- cross-posted to:
- [email protected]
- cross-posted to:
- [email protected]
I reported them for harassment with the following statement:
The purpose of this group is to review bomb any game that has gay representation. Their discussion threads talk about using other platforms to discriminate against LGBTQ+ communities and individuals to circumvent Steam’s TOS policies. This type of behavior promotes discrimination, review brigading, and toxicity. It is surprising Steam is tolerating such open homophobia on this platform.
Ebert famously reviewed a few things without giving a score; I believe one of them was Human Centipede about which he said, to paraphrase, “You’ll like this if this is the sort of thing you like.”
There’s a big aspect of genre siloing in gaming. Games tend to be developed very hard into specific genres and tropes, not all of which are things I like. However, game developers don’t necessarily like to be categorized that way, so the way things are marketed can get very muddled.

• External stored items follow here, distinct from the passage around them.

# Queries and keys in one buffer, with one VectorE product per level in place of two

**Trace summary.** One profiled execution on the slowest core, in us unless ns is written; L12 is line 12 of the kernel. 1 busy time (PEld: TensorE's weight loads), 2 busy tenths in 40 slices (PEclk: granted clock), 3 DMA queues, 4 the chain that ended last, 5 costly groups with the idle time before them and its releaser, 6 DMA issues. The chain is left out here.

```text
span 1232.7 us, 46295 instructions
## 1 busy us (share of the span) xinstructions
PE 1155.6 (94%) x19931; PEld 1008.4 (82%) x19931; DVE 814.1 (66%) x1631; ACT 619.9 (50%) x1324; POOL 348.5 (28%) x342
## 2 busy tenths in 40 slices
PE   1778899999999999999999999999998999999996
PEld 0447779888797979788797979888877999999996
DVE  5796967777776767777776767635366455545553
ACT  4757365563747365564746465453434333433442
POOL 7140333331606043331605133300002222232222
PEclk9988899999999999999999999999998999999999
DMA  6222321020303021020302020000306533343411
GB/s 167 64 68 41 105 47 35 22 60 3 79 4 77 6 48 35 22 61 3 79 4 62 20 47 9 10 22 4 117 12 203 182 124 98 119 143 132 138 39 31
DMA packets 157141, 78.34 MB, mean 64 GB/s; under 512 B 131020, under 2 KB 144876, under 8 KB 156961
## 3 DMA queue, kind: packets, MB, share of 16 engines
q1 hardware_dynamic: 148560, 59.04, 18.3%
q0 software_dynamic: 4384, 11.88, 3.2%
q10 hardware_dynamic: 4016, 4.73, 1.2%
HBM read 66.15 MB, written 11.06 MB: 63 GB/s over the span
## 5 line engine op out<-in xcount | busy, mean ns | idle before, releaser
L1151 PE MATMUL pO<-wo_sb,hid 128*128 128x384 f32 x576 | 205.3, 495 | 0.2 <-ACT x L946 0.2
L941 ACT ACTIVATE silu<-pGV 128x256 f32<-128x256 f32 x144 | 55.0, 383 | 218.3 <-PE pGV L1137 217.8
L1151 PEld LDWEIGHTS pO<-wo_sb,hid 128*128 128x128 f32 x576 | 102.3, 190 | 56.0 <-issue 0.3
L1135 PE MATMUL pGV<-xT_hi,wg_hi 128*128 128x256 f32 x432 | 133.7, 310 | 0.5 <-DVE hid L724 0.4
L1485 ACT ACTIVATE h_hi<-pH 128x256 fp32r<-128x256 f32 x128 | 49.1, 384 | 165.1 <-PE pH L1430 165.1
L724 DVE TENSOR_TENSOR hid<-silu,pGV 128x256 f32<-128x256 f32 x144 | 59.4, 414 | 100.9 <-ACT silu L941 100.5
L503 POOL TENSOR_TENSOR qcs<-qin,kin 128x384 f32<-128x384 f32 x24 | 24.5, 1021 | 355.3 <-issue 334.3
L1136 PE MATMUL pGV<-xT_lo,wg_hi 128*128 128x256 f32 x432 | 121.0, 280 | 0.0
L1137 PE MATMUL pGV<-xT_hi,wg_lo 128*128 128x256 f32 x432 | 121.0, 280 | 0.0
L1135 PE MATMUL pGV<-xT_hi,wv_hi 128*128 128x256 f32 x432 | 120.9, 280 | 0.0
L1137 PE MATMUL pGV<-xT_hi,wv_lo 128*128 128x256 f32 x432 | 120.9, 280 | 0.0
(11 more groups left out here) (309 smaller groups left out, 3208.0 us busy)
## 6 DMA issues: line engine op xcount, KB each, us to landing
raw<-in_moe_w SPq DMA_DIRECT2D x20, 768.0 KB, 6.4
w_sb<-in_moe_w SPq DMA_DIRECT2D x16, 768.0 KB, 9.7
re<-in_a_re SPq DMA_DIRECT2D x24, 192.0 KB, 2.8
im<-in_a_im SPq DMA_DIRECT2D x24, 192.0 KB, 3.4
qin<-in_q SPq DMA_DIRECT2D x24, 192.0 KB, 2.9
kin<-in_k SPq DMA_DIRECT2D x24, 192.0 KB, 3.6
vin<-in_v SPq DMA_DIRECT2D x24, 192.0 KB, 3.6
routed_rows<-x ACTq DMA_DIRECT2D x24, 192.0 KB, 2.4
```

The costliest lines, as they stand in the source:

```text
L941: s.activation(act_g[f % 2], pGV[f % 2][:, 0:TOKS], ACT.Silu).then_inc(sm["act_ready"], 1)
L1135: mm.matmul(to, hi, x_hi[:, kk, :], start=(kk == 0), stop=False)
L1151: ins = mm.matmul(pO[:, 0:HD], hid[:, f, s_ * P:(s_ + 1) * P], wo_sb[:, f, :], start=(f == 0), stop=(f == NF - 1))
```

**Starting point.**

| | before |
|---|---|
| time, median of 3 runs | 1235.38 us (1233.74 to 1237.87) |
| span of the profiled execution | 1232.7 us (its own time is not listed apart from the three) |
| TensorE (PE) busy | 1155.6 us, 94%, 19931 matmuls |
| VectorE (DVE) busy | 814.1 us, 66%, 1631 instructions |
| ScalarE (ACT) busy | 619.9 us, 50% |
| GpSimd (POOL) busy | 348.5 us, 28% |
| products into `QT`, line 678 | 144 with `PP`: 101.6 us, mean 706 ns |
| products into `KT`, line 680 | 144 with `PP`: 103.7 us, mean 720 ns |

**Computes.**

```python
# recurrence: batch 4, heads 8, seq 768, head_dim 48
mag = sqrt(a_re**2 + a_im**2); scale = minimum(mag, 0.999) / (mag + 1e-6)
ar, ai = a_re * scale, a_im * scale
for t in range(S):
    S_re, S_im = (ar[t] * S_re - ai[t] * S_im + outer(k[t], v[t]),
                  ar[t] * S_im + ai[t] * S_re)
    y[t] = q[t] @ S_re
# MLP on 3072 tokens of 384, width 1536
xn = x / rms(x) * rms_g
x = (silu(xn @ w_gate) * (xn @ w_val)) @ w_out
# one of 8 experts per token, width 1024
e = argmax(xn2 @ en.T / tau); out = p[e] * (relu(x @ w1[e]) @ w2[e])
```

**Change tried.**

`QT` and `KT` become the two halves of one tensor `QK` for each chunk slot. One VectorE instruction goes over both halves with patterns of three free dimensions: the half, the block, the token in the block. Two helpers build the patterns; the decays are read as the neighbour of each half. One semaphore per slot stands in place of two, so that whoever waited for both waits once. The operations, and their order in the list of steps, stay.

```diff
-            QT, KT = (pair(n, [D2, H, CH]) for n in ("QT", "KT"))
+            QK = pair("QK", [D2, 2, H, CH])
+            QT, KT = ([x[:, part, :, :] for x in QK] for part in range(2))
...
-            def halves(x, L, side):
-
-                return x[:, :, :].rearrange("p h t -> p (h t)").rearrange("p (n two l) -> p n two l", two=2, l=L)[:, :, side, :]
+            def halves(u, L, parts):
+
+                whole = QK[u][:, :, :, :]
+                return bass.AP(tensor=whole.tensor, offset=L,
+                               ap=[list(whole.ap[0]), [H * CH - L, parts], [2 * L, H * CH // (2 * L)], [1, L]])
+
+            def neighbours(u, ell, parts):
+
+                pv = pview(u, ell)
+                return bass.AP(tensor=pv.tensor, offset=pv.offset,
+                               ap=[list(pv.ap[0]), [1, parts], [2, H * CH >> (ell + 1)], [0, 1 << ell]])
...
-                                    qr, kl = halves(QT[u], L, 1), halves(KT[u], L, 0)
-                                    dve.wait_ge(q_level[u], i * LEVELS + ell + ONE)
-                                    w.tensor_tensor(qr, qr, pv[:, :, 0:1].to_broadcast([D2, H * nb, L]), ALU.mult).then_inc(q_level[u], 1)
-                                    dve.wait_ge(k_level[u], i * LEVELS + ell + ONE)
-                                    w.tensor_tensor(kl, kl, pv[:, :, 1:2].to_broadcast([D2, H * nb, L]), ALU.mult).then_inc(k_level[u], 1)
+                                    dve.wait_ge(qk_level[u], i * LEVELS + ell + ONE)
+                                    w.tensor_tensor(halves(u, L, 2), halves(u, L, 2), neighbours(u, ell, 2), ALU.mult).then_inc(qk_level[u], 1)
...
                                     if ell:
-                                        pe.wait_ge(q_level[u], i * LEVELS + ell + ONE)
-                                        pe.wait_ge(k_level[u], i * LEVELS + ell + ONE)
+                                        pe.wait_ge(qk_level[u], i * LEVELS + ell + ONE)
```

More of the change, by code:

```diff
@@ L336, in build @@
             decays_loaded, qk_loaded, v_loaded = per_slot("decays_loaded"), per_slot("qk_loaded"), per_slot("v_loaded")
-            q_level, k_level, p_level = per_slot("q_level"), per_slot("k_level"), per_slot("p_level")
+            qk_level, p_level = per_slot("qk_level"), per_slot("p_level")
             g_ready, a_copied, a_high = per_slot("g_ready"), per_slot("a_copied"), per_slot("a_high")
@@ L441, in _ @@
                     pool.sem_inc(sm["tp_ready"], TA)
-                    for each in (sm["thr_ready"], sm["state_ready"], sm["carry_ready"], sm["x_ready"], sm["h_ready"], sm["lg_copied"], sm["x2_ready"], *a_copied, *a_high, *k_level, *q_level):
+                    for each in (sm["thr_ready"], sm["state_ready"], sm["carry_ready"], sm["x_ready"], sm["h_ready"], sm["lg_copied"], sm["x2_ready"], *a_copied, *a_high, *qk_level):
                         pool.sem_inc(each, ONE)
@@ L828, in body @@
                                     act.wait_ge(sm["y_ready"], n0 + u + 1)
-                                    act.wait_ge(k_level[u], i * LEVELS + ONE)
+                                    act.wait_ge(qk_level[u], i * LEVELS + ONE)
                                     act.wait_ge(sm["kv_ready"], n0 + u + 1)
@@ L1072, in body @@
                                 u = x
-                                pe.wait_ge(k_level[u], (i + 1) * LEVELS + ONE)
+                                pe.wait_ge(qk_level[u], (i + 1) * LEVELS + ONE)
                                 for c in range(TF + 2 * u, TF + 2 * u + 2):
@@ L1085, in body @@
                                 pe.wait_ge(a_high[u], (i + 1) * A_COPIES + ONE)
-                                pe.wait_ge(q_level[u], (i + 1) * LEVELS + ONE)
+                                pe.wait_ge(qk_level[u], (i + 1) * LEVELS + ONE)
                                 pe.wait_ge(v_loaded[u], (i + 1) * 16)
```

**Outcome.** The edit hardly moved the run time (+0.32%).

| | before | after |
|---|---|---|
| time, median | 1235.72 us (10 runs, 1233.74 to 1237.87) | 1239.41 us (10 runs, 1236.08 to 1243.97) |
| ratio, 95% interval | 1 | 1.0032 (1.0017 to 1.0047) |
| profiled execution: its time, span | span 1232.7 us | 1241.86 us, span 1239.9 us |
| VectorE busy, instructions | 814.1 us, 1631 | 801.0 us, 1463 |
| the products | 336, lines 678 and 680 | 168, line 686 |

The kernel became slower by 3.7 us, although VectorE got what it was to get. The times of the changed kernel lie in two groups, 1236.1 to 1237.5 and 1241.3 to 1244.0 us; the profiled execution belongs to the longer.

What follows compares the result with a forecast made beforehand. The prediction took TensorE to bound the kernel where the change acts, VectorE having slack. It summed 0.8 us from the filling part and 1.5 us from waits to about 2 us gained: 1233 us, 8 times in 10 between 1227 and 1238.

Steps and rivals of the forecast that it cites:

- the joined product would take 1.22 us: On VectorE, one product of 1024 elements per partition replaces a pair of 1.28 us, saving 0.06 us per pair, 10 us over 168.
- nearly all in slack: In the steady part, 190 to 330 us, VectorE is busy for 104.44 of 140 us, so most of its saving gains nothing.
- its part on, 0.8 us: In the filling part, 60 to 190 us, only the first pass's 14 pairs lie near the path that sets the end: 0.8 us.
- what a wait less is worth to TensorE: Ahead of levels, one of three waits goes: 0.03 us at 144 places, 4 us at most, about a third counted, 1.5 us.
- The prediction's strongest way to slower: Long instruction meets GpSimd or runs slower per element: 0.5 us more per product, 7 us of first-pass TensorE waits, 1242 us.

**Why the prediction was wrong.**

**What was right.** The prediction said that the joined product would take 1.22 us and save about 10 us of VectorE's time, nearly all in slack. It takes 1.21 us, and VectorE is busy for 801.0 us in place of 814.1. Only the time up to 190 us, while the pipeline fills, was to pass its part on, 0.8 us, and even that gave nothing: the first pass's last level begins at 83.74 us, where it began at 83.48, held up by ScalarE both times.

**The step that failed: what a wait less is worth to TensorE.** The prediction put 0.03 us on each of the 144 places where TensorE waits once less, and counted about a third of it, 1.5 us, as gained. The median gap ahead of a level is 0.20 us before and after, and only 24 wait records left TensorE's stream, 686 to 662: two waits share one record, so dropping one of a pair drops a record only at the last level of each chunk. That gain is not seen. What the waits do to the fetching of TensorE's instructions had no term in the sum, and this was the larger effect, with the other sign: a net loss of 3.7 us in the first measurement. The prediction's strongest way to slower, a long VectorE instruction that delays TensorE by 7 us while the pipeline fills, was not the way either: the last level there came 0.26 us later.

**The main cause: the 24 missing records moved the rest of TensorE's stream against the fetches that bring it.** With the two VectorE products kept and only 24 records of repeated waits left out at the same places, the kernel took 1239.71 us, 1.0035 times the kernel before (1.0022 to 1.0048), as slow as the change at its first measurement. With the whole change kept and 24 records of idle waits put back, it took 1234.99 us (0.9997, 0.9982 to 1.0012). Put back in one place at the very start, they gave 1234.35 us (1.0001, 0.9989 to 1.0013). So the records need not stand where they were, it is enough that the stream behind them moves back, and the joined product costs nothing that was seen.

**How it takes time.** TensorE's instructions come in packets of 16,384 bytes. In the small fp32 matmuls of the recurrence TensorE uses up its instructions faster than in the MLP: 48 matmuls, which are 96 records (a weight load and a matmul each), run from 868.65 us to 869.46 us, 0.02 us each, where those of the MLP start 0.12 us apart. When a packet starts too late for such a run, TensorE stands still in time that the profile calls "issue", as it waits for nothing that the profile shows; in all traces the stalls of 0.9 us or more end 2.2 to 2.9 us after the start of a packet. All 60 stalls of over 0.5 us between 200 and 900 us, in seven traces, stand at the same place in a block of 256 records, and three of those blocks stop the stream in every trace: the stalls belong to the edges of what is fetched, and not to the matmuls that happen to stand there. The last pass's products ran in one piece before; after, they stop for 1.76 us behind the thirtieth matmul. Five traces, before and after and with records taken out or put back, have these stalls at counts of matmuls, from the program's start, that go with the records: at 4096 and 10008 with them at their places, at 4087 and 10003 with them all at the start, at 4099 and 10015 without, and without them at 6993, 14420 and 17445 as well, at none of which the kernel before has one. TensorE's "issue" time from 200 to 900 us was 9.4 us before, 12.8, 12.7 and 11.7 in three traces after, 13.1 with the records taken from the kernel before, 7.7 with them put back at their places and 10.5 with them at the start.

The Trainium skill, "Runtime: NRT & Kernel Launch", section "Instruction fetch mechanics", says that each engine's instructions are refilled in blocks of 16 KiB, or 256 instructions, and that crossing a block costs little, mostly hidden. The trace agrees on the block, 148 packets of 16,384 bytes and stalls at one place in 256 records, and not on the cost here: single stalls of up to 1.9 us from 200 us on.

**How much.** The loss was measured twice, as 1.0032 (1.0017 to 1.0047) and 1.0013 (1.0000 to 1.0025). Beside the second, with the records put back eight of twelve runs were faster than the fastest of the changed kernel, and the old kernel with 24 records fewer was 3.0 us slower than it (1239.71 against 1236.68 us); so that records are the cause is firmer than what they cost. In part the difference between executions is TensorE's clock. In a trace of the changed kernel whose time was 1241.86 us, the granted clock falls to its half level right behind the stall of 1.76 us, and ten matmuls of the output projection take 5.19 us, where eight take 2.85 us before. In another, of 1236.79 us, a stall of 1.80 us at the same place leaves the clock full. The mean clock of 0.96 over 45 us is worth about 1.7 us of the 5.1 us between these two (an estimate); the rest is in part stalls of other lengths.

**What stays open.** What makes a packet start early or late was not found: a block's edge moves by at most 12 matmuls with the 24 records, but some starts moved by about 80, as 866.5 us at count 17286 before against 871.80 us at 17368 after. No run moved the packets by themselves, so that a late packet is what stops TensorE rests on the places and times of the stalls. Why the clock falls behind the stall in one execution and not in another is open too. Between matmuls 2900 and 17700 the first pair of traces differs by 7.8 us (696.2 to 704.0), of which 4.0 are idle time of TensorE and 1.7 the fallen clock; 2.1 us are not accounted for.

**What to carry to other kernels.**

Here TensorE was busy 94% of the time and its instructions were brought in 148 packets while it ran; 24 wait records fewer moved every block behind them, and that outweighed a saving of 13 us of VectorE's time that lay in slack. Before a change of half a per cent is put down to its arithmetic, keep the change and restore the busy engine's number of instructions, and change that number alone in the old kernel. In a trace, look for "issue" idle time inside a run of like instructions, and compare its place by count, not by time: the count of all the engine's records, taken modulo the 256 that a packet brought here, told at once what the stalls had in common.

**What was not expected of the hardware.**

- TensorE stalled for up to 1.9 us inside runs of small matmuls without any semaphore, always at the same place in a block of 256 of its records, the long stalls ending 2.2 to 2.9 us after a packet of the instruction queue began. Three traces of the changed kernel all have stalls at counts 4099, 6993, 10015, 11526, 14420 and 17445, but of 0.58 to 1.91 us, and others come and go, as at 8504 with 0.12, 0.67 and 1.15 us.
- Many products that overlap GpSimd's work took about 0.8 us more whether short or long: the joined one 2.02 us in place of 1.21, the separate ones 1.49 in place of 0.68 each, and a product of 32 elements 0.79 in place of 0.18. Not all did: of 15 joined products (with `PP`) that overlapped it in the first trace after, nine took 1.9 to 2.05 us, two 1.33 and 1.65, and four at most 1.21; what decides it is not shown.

I like games that are the sort of thing that I like, and when creators are actively working against me finding out what kind of game they made, I don’t always know what games are a good match for my tastes.
Then add to that: Often games will get very high ratings because the niche of players they cater to thinks the game is sitting near the apex of that niche–and nobody outside the niche is playing that game. But if that niche is, say, visual novels (which bore me to death), I’m not going to like a game. The high rating is, to me, a false signal.
But this is where curators can help! The fact that it’s a specific person with that specific person’s tastes is good if I happen to share those tastes. It helps me to avoid high-rated games that don’t contain the elements I enjoy in a game; and to find the games that cater to my tastes but aren’t marketed in a way that I recognize.